The task |
Find the line containing "del _L0_gnn_all" in the listing below. Repeat it exactly, along with each following line up to and including the one containing "del _L1_gnn_all".

---

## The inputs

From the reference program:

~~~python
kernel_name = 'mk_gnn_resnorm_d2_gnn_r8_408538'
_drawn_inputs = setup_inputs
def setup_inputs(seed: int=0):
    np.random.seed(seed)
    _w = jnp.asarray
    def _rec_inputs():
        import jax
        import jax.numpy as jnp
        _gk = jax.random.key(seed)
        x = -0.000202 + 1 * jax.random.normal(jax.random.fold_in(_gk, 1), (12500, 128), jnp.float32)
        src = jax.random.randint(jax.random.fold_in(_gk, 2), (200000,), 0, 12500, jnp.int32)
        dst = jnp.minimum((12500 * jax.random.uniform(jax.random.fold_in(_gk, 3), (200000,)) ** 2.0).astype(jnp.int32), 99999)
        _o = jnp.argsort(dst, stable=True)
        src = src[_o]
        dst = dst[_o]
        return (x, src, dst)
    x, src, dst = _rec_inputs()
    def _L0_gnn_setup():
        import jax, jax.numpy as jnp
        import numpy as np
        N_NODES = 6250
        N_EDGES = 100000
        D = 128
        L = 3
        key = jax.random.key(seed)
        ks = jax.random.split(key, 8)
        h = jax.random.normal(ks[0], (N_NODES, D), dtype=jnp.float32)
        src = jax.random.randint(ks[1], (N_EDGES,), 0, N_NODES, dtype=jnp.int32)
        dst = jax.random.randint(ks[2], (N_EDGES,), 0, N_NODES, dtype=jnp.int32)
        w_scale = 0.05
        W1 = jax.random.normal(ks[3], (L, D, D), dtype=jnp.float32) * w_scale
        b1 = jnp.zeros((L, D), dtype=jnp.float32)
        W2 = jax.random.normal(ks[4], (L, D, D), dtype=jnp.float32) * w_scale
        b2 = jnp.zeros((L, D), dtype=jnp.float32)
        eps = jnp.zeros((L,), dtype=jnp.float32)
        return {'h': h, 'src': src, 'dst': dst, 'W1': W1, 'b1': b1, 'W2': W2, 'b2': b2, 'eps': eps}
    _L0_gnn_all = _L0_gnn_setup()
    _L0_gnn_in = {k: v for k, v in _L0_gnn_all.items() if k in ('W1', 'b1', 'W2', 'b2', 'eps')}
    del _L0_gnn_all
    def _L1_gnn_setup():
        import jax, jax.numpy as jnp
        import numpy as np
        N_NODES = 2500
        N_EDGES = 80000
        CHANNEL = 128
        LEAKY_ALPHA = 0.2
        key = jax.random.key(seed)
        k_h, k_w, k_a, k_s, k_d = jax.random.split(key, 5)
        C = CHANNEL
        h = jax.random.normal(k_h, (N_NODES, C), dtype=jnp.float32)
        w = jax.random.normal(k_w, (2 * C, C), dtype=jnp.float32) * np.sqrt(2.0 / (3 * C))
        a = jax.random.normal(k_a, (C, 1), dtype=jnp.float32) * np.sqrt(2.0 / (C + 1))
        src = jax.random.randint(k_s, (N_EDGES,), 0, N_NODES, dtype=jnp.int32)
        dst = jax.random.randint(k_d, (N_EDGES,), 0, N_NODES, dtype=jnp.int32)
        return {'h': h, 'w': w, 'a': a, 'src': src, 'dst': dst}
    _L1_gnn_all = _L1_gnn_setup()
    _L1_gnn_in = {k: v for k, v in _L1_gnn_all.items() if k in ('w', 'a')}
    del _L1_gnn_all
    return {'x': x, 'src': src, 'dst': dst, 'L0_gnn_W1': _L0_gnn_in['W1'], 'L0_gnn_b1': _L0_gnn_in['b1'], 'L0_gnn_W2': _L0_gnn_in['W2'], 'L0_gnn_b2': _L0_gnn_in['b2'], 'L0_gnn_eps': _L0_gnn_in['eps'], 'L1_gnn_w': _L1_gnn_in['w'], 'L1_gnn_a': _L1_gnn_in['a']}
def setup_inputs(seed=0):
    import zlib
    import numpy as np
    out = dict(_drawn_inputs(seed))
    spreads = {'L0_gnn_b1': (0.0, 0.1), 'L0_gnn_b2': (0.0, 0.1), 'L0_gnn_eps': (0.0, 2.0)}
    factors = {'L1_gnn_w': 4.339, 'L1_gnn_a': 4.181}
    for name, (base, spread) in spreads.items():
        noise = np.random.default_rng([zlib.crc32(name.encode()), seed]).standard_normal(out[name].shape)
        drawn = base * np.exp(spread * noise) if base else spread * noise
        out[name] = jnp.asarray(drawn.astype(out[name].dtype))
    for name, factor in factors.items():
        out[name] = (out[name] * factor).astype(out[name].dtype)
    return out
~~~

---

Problem solution |
    del _L0_gnn_all
    def _L1_gnn_setup():
        import jax, jax.numpy as jnp
        import numpy as np
        N_NODES = 2500
        N_EDGES = 80000
        CHANNEL = 128
        LEAKY_ALPHA = 0.2
        key = jax.random.key(seed)
        k_h, k_w, k_a, k_s, k_d = jax.random.split(key, 5)
        C = CHANNEL
        h = jax.random.normal(k_h, (N_NODES, C), dtype=jnp.float32)
        w = jax.random.normal(k_w, (2 * C, C), dtype=jnp.float32) * np.sqrt(2.0 / (3 * C))
        a = jax.random.normal(k_a, (C, 1), dtype=jnp.float32) * np.sqrt(2.0 / (C + 1))
        src = jax.random.randint(k_s, (N_EDGES,), 0, N_NODES, dtype=jnp.int32)
        dst = jax.random.randint(k_d, (N_EDGES,), 0, N_NODES, dtype=jnp.int32)
        return {'h': h, 'w': w, 'a': a, 'src': src, 'dst': dst}
    _L1_gnn_all = _L1_gnn_setup()
    _L1_gnn_in = {k: v for k, v in _L1_gnn_all.items() if k in ('w', 'a')}
    del _L1_gnn_all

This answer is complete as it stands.